Haredi Volunteer Lead Team hearing about breast self-exams from a nurse from the Bishvilech organization

We’re now getting down to business in all three sectors. There have been 5 meetings of the Haredi volunteer Lead Team, which chose to focus on preventive medicine. Thus far, they’ve learned about different issues affecting babies and toddlers, to youth, to women and seniors. Some of the lectures were given by nurses from the local well-baby clinic, and others from the Bishvilech organization, is the first and only woman to woman nonprofit organization in Israel focused on preventive medical care. (One of the lecturers was a female Haredi doctor, whose husband studies in Yeshiva, and who works at Sha’are Zedek hospital and volunteers with United Hatzalah emergency response organization. We thought she was really cool.) The team is currently in a learning stage, and are also considering learning about home safety as well. As the learning process progresses the team will come up with a checklist that will be used when going into people’s homes.

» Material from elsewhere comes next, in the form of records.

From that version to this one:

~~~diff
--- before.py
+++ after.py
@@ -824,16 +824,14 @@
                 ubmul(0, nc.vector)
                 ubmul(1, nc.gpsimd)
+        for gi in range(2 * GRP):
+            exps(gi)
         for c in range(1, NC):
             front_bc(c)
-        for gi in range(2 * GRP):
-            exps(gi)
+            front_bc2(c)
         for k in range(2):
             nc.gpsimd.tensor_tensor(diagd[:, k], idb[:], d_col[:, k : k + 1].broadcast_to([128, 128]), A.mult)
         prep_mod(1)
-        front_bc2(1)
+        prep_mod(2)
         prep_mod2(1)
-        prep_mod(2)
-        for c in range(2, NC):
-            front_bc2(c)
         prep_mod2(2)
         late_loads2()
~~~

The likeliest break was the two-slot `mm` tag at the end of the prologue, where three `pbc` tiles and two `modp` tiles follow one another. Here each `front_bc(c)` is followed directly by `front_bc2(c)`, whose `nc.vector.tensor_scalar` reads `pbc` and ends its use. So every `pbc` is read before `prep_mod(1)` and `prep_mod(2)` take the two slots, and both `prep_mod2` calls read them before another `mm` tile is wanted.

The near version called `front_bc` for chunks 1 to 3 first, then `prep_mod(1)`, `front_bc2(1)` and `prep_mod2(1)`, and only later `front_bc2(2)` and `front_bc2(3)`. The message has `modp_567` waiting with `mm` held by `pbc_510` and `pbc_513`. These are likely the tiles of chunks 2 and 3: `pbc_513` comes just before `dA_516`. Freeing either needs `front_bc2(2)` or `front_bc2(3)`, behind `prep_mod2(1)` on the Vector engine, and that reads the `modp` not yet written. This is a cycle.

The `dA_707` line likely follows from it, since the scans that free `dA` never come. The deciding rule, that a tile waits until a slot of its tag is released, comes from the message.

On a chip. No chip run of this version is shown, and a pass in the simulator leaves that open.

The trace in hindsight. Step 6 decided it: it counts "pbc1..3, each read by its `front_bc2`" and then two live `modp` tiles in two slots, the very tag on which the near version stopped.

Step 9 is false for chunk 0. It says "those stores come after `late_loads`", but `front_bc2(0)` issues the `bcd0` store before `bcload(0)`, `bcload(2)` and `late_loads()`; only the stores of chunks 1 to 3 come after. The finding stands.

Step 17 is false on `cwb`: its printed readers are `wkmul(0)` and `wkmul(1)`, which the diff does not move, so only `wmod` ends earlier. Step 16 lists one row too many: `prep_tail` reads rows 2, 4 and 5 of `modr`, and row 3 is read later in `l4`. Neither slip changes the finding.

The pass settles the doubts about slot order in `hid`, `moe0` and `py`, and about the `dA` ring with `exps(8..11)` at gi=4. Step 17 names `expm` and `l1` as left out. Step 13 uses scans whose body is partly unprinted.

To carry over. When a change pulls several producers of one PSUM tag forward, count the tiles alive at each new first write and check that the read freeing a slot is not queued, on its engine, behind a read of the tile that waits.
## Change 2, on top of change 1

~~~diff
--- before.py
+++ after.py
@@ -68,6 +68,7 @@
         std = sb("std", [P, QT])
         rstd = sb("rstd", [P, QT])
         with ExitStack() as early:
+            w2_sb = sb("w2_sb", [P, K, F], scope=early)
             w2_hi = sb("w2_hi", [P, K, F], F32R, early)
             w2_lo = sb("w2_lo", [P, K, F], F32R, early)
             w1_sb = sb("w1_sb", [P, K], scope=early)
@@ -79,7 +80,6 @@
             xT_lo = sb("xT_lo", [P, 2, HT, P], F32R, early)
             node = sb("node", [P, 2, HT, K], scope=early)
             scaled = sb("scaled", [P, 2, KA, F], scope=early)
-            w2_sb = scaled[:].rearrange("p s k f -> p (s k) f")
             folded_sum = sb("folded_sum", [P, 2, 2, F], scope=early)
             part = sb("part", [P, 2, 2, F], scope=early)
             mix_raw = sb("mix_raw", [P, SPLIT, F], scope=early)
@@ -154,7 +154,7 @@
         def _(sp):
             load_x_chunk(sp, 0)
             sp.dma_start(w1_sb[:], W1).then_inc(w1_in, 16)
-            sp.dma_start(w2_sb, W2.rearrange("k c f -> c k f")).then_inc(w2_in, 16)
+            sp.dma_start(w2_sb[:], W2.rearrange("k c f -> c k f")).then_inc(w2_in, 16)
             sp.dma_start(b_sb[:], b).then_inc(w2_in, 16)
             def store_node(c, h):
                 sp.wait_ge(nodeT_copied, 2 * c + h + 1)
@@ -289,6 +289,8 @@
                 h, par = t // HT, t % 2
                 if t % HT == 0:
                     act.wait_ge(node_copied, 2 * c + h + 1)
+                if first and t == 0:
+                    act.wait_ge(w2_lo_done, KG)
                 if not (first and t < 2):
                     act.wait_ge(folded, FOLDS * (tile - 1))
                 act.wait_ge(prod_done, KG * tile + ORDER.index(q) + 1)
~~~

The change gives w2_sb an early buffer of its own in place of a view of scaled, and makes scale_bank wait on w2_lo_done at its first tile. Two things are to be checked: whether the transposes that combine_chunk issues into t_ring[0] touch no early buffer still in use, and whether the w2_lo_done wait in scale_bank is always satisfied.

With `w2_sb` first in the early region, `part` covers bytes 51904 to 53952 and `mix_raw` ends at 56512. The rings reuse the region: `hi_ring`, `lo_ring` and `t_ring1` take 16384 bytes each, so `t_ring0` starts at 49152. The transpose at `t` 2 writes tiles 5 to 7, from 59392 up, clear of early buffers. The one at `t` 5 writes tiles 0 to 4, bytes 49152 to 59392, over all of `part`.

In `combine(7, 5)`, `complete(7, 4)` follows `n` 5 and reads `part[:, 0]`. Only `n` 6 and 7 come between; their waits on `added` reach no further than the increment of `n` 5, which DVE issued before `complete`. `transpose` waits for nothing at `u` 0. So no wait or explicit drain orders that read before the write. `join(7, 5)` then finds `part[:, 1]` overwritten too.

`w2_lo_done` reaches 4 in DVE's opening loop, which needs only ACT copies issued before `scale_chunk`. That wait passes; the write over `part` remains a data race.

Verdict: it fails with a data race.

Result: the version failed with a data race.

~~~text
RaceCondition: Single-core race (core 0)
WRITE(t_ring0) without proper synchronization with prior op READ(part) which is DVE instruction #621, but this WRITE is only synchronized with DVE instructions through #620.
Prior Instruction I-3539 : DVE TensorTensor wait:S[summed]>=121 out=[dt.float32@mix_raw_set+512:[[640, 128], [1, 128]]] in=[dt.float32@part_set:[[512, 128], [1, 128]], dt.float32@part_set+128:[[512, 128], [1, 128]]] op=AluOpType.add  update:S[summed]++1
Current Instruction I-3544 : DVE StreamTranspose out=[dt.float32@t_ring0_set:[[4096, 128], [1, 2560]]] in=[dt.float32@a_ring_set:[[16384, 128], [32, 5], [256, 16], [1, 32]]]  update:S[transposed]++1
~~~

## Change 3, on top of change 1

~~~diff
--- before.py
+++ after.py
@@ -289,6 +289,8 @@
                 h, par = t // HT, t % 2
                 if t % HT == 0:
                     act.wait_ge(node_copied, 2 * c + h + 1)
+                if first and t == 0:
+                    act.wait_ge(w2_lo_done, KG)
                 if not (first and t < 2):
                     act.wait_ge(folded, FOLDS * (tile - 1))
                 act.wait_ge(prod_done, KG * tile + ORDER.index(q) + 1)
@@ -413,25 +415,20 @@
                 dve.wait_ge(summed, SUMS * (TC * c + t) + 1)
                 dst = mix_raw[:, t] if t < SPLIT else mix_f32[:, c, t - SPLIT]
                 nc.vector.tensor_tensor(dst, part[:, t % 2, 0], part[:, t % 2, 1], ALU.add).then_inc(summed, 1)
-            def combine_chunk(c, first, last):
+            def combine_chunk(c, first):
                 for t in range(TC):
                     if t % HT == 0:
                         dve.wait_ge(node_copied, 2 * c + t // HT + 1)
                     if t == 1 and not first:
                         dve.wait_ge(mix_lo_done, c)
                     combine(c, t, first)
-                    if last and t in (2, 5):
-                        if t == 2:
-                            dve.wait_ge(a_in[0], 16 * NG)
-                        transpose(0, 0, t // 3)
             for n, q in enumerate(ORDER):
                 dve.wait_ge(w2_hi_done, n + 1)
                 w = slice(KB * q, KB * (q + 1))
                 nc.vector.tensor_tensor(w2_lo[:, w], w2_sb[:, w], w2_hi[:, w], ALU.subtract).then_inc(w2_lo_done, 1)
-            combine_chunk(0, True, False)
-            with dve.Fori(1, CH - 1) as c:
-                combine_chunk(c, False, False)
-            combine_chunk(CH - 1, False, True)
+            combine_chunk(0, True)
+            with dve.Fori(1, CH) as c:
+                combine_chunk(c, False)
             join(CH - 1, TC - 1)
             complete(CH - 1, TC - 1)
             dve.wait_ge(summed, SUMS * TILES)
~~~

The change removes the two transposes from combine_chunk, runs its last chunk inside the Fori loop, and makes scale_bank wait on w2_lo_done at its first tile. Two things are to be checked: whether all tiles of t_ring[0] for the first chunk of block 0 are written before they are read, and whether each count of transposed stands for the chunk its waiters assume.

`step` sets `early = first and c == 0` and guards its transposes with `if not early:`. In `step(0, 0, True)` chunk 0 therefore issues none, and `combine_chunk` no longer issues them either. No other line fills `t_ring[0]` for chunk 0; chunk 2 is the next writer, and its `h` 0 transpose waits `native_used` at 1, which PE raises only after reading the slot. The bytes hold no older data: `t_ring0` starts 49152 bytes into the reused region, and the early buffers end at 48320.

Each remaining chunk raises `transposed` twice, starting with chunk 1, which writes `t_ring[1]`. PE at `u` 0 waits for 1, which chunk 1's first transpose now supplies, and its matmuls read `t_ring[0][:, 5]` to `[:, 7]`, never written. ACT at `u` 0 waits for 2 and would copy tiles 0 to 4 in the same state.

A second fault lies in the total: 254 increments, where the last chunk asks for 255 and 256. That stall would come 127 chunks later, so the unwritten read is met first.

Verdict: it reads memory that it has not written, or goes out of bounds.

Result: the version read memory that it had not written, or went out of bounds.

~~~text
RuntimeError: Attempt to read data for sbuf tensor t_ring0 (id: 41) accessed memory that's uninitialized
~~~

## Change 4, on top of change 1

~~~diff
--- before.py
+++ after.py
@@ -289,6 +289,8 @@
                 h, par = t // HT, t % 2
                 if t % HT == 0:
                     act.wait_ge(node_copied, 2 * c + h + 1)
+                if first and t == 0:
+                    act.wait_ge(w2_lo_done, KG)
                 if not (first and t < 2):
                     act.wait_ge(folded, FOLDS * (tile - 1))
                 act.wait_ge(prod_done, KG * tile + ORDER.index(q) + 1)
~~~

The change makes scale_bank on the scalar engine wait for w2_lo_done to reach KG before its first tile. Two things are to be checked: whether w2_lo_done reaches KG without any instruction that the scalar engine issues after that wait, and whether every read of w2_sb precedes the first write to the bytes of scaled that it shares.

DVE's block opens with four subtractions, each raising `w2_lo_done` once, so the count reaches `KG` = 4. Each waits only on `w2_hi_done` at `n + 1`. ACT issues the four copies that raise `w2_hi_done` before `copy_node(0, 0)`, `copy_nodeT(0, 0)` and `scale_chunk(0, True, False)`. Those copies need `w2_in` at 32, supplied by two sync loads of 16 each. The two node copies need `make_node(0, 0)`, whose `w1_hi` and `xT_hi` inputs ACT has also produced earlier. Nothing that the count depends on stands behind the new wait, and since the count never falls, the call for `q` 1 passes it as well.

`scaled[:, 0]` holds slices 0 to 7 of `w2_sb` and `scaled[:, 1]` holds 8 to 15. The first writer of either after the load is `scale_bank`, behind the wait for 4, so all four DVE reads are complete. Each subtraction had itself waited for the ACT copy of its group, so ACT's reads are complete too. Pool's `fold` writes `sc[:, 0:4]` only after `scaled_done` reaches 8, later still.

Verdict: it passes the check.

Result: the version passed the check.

The West Jerusalem team (religious and secular Jews) has also had five meetings. They chose to focus on home safety, and learned about home safety for children from the Beterem organization, and learned about home safety for senior citizens from the Milbat organization. (They also tried out Milbat’s phone app for home safety for seniors.) They’ve already devised a checklist, and are in the process of revising and refining it. Members have even designed a logo (we’ll share it when it’s final), and are networking to bring in more participants into the program.

Introducing Living Safer, Living Longer to MiniActive women in East Jerusalem

Introducing Living Safer, Living Longer to MiniActive women in East Jerusalem

And on November 8, we held the first meeting of one of two Arab East Jerusalem teams. This 20-woman team is from the MiniActive program, one of East Jerusalem’s largest networks of volunteers, which has been working since 2012 to improve infrastructure in East Jerusalem. In this introductory session we presented the program, its importance and its principles. Right now they’re also focusing on home safety, and the next meeting next week will feature a lecturer from the Beterem organization, who will talk about home safety and children. Until then, the women were asked to photograph a place in or around their homes and ask themselves if this area really is safe for children. How would you do in such as test?